1. Right-wing radio will thrive with the Democrats in Congress. Rush, Sean and friends are at their best with polemics against the other side. When the Republicans run everything, they’re forced (as they see it) to carry water for people who don’t deserve it. The result is boring radio.
2. The Oakland Raiders will win more games in 2007 than they won in 2006. All they need is three victories for this prediction to come true.
3. The Los Angeles Lakers will win the NBA Championship. This is what you call a homer prediction.
4. The American people will continue to hide from history, paying more attention to Britney Spears’s underpanties (or lack thereof) than anything serious. But in 2008, watch out…
5. No major troop reduction in Iraq.
6. Top 40 music will continue to stink, making me unhappy at my job, which involves listening to commercial FM stations.
7. Gwen Stefani will continue as the most innovative and interesting pop singer. Pink and Kelly Clarkson will also be good. Outkast and Black Eyed Peas might be okay.
8. Reality TV ratings will plunge.
9. The economy will grow. The MSM will be torn as to whether or not they should report the good news. Will it help Bush or the Democrat Congress?
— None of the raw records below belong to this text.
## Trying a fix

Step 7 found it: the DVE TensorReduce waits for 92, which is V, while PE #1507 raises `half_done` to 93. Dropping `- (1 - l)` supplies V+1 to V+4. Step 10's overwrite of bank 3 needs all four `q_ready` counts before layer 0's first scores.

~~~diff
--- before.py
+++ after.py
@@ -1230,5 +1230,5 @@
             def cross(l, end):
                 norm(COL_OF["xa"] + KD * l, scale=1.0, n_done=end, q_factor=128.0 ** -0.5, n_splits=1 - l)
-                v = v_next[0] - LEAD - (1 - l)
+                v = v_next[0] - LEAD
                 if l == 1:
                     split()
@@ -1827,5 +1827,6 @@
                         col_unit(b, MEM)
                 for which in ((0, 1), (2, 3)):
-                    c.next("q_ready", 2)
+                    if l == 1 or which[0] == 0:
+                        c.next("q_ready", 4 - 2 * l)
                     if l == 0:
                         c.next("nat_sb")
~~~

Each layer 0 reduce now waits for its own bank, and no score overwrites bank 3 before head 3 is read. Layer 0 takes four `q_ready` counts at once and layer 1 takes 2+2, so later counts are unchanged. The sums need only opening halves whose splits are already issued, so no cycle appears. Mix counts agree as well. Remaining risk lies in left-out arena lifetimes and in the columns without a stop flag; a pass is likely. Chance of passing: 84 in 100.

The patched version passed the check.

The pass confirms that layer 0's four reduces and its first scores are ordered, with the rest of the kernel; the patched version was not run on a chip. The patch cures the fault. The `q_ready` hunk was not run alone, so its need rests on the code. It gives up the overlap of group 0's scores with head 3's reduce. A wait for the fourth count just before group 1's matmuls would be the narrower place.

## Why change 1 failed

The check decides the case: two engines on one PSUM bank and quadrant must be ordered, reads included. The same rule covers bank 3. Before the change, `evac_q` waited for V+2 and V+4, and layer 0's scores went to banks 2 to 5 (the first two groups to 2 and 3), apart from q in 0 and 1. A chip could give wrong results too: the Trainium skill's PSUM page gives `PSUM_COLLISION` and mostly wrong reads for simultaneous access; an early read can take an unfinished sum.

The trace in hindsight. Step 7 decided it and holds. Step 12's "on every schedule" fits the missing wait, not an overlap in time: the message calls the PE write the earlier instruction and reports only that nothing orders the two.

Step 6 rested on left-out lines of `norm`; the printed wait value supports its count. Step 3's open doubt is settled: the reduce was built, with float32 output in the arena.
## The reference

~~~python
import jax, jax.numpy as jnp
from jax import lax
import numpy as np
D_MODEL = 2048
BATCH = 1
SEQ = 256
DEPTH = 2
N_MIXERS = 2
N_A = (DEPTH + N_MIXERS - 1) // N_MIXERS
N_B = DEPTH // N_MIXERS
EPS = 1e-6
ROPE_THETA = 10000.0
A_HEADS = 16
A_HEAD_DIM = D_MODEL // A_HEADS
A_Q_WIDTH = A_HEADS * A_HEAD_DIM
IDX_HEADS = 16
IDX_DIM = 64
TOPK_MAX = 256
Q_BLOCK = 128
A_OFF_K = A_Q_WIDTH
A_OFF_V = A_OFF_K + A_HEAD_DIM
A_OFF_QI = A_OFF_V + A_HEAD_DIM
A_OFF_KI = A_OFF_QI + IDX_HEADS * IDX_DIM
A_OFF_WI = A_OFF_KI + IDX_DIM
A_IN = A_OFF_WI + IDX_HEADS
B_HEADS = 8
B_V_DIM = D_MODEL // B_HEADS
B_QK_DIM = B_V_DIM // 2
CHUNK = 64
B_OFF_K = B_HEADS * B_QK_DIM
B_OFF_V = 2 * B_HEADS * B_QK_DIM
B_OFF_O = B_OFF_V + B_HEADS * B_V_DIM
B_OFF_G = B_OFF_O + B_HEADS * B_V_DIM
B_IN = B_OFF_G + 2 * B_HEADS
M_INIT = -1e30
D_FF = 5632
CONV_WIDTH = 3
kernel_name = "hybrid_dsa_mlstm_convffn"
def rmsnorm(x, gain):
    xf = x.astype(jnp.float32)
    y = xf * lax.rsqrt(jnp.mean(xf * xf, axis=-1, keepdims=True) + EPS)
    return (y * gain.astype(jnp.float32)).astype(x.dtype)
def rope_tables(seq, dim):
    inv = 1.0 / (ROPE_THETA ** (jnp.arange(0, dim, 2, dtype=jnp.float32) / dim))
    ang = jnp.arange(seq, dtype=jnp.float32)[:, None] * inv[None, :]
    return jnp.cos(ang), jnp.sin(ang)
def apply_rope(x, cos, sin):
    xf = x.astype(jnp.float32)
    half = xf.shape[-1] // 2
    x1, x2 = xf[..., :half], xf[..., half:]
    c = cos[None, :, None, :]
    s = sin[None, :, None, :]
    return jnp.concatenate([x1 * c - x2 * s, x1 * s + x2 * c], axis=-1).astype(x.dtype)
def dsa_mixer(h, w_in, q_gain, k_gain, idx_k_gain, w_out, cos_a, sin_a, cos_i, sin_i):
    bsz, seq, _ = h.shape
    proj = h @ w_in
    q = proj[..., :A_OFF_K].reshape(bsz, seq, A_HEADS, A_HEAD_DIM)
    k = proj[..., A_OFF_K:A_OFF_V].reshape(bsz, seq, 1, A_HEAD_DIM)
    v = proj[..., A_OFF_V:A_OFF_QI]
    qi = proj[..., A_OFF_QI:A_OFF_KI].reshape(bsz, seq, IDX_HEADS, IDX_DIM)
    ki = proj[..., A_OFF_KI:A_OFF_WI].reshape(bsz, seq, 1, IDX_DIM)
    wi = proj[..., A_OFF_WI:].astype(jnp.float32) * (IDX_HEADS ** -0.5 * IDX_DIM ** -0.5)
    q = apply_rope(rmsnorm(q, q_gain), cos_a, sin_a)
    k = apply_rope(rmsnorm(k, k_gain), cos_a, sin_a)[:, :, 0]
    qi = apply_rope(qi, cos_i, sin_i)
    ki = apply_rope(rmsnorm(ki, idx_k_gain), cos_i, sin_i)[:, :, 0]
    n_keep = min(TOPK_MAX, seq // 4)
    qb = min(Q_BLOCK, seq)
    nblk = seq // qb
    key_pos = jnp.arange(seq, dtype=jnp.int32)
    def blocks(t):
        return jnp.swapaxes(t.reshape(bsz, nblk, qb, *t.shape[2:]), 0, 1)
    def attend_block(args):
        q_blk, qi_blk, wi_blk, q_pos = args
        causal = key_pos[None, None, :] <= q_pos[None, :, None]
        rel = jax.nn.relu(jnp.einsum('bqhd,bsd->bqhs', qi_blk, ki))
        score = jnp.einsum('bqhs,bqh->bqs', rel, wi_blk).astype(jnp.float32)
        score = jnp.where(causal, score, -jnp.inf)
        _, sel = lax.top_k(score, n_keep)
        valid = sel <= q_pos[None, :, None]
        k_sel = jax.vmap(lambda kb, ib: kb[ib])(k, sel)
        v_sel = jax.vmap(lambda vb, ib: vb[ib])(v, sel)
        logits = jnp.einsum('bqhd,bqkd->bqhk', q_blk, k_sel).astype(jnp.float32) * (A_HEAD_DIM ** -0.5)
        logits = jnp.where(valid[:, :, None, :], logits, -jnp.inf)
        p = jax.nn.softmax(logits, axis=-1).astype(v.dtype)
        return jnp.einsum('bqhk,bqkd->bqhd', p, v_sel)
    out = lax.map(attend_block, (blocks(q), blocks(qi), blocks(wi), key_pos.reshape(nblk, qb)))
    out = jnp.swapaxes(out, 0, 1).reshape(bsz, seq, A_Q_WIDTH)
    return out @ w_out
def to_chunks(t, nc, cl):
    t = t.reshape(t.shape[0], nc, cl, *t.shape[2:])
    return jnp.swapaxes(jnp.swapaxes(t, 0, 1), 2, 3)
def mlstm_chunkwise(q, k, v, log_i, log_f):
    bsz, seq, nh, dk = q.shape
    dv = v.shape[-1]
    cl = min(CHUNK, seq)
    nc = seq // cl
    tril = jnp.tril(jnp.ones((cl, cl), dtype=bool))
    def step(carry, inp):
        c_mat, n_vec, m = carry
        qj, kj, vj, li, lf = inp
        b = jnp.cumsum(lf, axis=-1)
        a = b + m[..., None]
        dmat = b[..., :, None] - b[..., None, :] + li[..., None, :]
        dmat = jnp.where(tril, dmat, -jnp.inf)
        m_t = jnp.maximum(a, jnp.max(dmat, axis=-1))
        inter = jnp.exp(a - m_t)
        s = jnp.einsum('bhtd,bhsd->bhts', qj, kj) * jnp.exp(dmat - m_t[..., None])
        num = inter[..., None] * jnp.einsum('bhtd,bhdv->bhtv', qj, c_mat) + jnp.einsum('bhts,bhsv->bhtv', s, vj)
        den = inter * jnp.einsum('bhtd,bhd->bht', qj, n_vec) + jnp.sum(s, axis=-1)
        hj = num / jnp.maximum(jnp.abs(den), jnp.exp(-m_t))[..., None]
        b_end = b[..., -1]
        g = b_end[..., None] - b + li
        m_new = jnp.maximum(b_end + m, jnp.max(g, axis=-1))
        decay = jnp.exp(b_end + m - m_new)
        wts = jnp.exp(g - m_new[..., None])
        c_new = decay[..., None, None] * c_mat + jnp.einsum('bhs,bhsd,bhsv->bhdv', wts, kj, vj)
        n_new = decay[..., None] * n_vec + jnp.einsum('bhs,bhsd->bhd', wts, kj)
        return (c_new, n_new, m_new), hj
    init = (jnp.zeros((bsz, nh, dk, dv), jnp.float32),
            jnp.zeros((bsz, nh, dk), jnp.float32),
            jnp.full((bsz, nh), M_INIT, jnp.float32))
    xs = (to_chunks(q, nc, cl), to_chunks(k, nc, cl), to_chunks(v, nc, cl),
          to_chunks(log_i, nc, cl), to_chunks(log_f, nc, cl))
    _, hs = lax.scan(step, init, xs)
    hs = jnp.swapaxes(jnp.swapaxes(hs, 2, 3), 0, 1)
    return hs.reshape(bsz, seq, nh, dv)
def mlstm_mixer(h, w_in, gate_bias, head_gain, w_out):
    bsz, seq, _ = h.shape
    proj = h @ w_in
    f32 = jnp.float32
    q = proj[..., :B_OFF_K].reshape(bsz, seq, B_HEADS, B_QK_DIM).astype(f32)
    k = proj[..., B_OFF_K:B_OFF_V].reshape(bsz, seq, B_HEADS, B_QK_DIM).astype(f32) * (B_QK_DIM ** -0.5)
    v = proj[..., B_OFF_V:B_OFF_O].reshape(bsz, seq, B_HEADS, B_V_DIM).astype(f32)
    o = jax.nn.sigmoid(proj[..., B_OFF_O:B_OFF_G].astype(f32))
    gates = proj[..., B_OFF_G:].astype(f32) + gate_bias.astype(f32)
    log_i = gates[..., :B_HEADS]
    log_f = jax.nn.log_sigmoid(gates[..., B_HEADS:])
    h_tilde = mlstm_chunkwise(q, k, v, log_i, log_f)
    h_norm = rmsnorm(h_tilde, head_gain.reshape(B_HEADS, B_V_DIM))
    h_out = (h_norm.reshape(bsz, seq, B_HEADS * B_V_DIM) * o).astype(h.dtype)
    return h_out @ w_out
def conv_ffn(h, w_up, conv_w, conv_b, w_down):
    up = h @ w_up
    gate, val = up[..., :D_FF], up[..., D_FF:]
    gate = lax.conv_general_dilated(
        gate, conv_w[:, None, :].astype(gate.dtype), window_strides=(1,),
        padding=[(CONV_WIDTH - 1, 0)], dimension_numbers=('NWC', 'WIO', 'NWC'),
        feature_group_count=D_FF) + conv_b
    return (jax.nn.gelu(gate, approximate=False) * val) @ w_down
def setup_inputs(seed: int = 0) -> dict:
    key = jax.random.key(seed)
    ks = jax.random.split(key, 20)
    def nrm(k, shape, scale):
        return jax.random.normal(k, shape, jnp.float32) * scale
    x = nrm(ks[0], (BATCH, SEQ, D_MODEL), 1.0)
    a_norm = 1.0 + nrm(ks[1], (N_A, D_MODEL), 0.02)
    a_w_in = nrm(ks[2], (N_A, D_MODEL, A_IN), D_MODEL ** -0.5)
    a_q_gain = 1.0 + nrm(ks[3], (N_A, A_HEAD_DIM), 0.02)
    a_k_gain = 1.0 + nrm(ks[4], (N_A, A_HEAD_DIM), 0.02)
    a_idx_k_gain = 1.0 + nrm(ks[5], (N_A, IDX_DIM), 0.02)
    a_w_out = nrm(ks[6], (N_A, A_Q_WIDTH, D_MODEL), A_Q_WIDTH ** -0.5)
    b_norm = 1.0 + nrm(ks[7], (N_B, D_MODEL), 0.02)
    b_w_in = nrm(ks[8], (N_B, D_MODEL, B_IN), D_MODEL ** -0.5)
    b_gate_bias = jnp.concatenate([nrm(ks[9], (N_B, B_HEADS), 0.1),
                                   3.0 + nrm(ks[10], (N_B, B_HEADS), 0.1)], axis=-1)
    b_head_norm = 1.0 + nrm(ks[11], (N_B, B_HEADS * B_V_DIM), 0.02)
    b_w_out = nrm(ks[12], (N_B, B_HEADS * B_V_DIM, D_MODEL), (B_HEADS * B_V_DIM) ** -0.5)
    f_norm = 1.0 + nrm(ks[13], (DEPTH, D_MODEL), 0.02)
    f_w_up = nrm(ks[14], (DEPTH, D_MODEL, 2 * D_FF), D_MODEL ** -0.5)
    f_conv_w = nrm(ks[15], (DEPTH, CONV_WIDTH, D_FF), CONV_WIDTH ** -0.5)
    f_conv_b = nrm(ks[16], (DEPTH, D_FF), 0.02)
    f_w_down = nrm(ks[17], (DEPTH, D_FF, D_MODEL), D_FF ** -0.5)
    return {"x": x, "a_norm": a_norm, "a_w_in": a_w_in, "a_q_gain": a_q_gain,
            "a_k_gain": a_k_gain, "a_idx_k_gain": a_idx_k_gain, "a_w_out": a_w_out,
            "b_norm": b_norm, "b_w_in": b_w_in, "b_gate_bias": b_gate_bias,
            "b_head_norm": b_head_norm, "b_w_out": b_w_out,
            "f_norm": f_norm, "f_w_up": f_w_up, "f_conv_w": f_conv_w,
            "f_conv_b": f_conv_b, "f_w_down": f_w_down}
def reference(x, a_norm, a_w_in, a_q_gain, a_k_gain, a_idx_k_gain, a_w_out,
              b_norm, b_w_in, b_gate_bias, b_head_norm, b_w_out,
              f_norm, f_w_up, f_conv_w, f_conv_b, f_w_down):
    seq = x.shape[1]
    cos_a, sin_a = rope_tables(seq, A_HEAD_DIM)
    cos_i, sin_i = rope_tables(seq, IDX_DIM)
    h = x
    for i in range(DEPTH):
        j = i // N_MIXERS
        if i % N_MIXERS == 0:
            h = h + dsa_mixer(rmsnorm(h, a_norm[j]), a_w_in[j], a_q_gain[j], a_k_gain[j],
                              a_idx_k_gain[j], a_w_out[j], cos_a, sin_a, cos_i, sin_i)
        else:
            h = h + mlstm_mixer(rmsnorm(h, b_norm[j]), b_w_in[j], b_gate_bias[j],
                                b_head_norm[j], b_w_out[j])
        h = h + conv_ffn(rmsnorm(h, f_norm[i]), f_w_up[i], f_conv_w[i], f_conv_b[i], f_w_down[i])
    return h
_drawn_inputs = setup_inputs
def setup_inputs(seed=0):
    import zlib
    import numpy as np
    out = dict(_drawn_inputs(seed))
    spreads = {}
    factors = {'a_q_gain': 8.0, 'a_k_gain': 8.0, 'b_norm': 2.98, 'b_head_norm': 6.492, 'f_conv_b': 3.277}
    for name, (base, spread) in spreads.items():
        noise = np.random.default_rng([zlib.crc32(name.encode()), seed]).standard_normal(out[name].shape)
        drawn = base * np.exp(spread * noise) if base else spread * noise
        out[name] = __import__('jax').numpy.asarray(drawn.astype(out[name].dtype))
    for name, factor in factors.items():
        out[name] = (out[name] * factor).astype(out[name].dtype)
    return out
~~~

10. The Democrats will make many stupid expansions of state power and spending. This prediction is so certain that it’s really not fair. It’s like predicting that humans will breathe in 2007.
11. The Republicans will huff and puff and make faces about Democrat laws that destroy our liberty, then the Democrats will say something about the children and denounce "mean-spirited right-wingers" and the Republicans will fold like a cheap lawnchair.
12. No terrorist attacks on US soil.